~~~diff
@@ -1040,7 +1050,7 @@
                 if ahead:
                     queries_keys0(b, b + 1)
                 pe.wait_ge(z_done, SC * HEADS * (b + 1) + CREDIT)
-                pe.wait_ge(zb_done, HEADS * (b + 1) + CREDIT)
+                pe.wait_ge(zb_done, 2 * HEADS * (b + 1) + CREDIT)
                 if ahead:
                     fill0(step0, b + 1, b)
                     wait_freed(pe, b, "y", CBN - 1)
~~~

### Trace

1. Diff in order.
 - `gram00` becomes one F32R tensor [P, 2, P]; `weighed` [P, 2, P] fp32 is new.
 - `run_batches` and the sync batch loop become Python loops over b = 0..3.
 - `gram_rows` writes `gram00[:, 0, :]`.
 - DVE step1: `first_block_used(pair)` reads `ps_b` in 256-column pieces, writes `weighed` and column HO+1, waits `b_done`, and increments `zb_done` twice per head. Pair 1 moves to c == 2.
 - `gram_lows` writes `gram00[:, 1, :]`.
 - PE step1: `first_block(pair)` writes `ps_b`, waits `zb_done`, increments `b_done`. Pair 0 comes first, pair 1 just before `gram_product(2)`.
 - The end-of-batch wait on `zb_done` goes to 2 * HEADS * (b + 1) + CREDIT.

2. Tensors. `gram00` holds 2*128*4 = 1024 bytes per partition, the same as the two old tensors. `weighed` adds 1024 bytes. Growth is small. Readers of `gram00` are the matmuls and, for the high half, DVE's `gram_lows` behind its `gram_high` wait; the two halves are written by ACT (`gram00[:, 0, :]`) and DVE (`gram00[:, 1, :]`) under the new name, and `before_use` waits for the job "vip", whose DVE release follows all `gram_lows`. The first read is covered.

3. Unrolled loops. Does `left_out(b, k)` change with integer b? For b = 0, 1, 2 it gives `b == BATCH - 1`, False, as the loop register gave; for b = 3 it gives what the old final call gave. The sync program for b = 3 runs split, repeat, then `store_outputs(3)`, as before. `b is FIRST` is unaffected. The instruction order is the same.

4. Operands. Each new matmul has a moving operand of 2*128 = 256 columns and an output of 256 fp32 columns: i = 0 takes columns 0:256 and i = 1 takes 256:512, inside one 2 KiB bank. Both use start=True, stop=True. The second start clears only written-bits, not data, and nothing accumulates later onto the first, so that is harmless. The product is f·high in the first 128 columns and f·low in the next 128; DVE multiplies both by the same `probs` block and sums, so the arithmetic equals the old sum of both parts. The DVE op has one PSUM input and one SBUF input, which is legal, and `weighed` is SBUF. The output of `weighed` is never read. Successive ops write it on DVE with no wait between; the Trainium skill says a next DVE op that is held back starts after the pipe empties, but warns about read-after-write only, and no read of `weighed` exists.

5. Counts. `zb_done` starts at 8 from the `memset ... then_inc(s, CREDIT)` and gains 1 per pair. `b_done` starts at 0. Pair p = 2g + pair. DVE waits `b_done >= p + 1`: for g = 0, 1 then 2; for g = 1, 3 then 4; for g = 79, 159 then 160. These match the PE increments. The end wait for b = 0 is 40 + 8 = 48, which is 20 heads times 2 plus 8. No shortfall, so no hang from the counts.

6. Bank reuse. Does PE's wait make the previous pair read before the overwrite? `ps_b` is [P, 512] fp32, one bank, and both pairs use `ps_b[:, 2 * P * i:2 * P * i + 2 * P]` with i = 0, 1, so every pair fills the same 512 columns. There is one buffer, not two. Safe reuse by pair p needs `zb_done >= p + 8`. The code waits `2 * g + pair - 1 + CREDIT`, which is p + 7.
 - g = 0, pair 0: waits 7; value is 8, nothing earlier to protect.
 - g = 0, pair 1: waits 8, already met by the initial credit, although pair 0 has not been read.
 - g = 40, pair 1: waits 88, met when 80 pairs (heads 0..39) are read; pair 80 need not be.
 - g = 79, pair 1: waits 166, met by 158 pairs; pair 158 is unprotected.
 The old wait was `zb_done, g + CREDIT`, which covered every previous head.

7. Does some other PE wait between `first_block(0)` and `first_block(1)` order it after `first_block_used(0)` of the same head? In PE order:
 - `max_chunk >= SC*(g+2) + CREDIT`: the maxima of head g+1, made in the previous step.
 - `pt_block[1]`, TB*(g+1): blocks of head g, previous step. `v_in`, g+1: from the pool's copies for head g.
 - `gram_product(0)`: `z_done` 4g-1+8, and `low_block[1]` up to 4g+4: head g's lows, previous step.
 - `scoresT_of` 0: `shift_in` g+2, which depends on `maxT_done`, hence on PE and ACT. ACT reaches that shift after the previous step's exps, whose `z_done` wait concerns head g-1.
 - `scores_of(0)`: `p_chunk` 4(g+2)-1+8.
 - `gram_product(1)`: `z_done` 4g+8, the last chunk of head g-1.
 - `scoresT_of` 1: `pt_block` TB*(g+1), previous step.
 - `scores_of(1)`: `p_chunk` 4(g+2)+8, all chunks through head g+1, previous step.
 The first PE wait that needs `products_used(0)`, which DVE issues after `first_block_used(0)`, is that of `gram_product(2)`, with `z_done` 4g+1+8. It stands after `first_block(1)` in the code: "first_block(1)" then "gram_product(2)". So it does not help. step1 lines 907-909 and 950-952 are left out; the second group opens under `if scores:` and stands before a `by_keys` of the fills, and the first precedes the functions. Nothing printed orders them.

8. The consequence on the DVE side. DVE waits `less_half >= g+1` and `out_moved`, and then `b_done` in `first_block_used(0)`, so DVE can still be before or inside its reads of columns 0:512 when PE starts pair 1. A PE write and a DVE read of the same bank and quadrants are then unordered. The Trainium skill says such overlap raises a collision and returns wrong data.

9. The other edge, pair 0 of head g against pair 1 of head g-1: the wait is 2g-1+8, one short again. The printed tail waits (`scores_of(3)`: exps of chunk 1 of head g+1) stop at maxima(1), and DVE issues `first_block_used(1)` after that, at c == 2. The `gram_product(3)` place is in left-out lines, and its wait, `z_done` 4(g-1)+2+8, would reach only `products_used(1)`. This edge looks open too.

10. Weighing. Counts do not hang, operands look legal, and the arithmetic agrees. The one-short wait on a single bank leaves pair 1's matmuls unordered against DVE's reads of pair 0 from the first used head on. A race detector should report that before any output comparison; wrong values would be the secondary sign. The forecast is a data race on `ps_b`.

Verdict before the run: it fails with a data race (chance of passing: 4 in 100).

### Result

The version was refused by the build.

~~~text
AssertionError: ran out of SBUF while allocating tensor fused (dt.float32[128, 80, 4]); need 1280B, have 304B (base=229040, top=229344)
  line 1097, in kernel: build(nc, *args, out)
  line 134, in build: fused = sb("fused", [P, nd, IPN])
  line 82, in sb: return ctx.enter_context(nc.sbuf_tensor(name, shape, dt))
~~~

#### WHAT THE EXERCISE ASKS:
Repeat every record above. Each one must match exactly.

#### RESULT OF THE TASK:
~~~diff
@@ -1040,7 +1050,7 @@
                 if ahead:
                     queries_keys0(b, b + 1)
                 pe.wait_ge(z_done, SC * HEADS * (b + 1) + CREDIT)
-                pe.wait_ge(zb_done, HEADS * (b + 1) + CREDIT)
+                pe.wait_ge(zb_done, 2 * HEADS * (b + 1) + CREDIT)
                 if ahead:
                     fill0(step0, b + 1, b)
                     wait_freed(pe, b, "y", CBN - 1)
~~~

### Trace

1. Diff in order.
 - `gram00` becomes one F32R tensor [P, 2, P]; `weighed` [P, 2, P] fp32 is new.
 - `run_batches` and the sync batch loop become Python loops over b = 0..3.
 - `gram_rows` writes `gram00[:, 0, :]`.
 - DVE step1: `first_block_used(pair)` reads `ps_b` in 256-column pieces, writes `weighed` and column HO+1, waits `b_done`, and increments `zb_done` twice per head. Pair 1 moves to c == 2.
 - `gram_lows` writes `gram00[:, 1, :]`.
 - PE step1: `first_block(pair)` writes `ps_b`, waits `zb_done`, increments `b_done`. Pair 0 comes first, pair 1 just before `gram_product(2)`.
 - The end-of-batch wait on `zb_done` goes to 2 * HEADS * (b + 1) + CREDIT.

2. Tensors. `gram00` holds 2*128*4 = 1024 bytes per partition, the same as the two old tensors. `weighed` adds 1024 bytes. Growth is small. Readers of `gram00` are the matmuls and, for the high half, DVE's `gram_lows` behind its `gram_high` wait; the two halves are written by ACT (`gram00[:, 0, :]`) and DVE (`gram00[:, 1, :]`) under the new name, and `before_use` waits for the job "vip", whose DVE release follows all `gram_lows`. The first read is covered.

3. Unrolled loops. Does `left_out(b, k)` change with integer b? For b = 0, 1, 2 it gives `b == BATCH - 1`, False, as the loop register gave; for b = 3 it gives what the old final call gave. The sync program for b = 3 runs split, repeat, then `store_outputs(3)`, as before. `b is FIRST` is unaffected. The instruction order is the same.

4. Operands. Each new matmul has a moving operand of 2*128 = 256 columns and an output of 256 fp32 columns: i = 0 takes columns 0:256 and i = 1 takes 256:512, inside one 2 KiB bank. Both use start=True, stop=True. The second start clears only written-bits, not data, and nothing accumulates later onto the first, so that is harmless. The product is f·high in the first 128 columns and f·low in the next 128; DVE multiplies both by the same `probs` block and sums, so the arithmetic equals the old sum of both parts. The DVE op has one PSUM input and one SBUF input, which is legal, and `weighed` is SBUF. The output of `weighed` is never read. Successive ops write it on DVE with no wait between; the Trainium skill says a next DVE op that is held back starts after the pipe empties, but warns about read-after-write only, and no read of `weighed` exists.

5. Counts. `zb_done` starts at 8 from the `memset ... then_inc(s, CREDIT)` and gains 1 per pair. `b_done` starts at 0. Pair p = 2g + pair. DVE waits `b_done >= p + 1`: for g = 0, 1 then 2; for g = 1, 3 then 4; for g = 79, 159 then 160. These match the PE increments. The end wait for b = 0 is 40 + 8 = 48, which is 20 heads times 2 plus 8. No shortfall, so no hang from the counts.

6. Bank reuse. Does PE's wait make the previous pair read before the overwrite? `ps_b` is [P, 512] fp32, one bank, and both pairs use `ps_b[:, 2 * P * i:2 * P * i + 2 * P]` with i = 0, 1, so every pair fills the same 512 columns. There is one buffer, not two. Safe reuse by pair p needs `zb_done >= p + 8`. The code waits `2 * g + pair - 1 + CREDIT`, which is p + 7.
 - g = 0, pair 0: waits 7; value is 8, nothing earlier to protect.
 - g = 0, pair 1: waits 8, already met by the initial credit, although pair 0 has not been read.
 - g = 40, pair 1: waits 88, met when 80 pairs (heads 0..39) are read; pair 80 need not be.
 - g = 79, pair 1: waits 166, met by 158 pairs; pair 158 is unprotected.
 The old wait was `zb_done, g + CREDIT`, which covered every previous head.

7. Does some other PE wait between `first_block(0)` and `first_block(1)` order it after `first_block_used(0)` of the same head? In PE order:
 - `max_chunk >= SC*(g+2) + CREDIT`: the maxima of head g+1, made in the previous step.
 - `pt_block[1]`, TB*(g+1): blocks of head g, previous step. `v_in`, g+1: from the pool's copies for head g.
 - `gram_product(0)`: `z_done` 4g-1+8, and `low_block[1]` up to 4g+4: head g's lows, previous step.
 - `scoresT_of` 0: `shift_in` g+2, which depends on `maxT_done`, hence on PE and ACT. ACT reaches that shift after the previous step's exps, whose `z_done` wait concerns head g-1.
 - `scores_of(0)`: `p_chunk` 4(g+2)-1+8.
 - `gram_product(1)`: `z_done` 4g+8, the last chunk of head g-1.
 - `scoresT_of` 1: `pt_block` TB*(g+1), previous step.
 - `scores_of(1)`: `p_chunk` 4(g+2)+8, all chunks through head g+1, previous step.
 The first PE wait that needs `products_used(0)`, which DVE issues after `first_block_used(0)`, is that of `gram_product(2)`, with `z_done` 4g+1+8. It stands after `first_block(1)` in the code: "first_block(1)" then "gram_product(2)". So it does not help. step1 lines 907-909 and 950-952 are left out; the second group opens under `if scores:` and stands before a `by_keys` of the fills, and the first precedes the functions. Nothing printed orders them.

8. The consequence on the DVE side. DVE waits `less_half >= g+1` and `out_moved`, and then `b_done` in `first_block_used(0)`, so DVE can still be before or inside its reads of columns 0:512 when PE starts pair 1. A PE write and a DVE read of the same bank and quadrants are then unordered. The Trainium skill says such overlap raises a collision and returns wrong data.

9. The other edge, pair 0 of head g against pair 1 of head g-1: the wait is 2g-1+8, one short again. The printed tail waits (`scores_of(3)`: exps of chunk 1 of head g+1) stop at maxima(1), and DVE issues `first_block_used(1)` after that, at c == 2. The `gram_product(3)` place is in left-out lines, and its wait, `z_done` 4(g-1)+2+8, would reach only `products_used(1)`. This edge looks open too.

10. Weighing. Counts do not hang, operands look legal, and the arithmetic agrees. The one-short wait on a single bank leaves pair 1's matmuls unordered against DVE's reads of pair 0 from the first used head on. A race detector should report that before any output comparison; wrong values would be the secondary sign. The forecast is a data race on `ps_b`.

Verdict before the run: it fails with a data race (chance of passing: 4 in 100).

### Result

The version was refused by the build.

~~~text
AssertionError: ran out of SBUF while allocating tensor fused (dt.float32[128, 80, 4]); need 1280B, have 304B (base=229040, top=229344)
  line 1097, in kernel: build(nc, *args, out)
  line 134, in build: fused = sb("fused", [P, nd, IPN])
  line 82, in sb: return ctx.enter_context(nc.sbuf_tensor(name, shape, dt))
~~~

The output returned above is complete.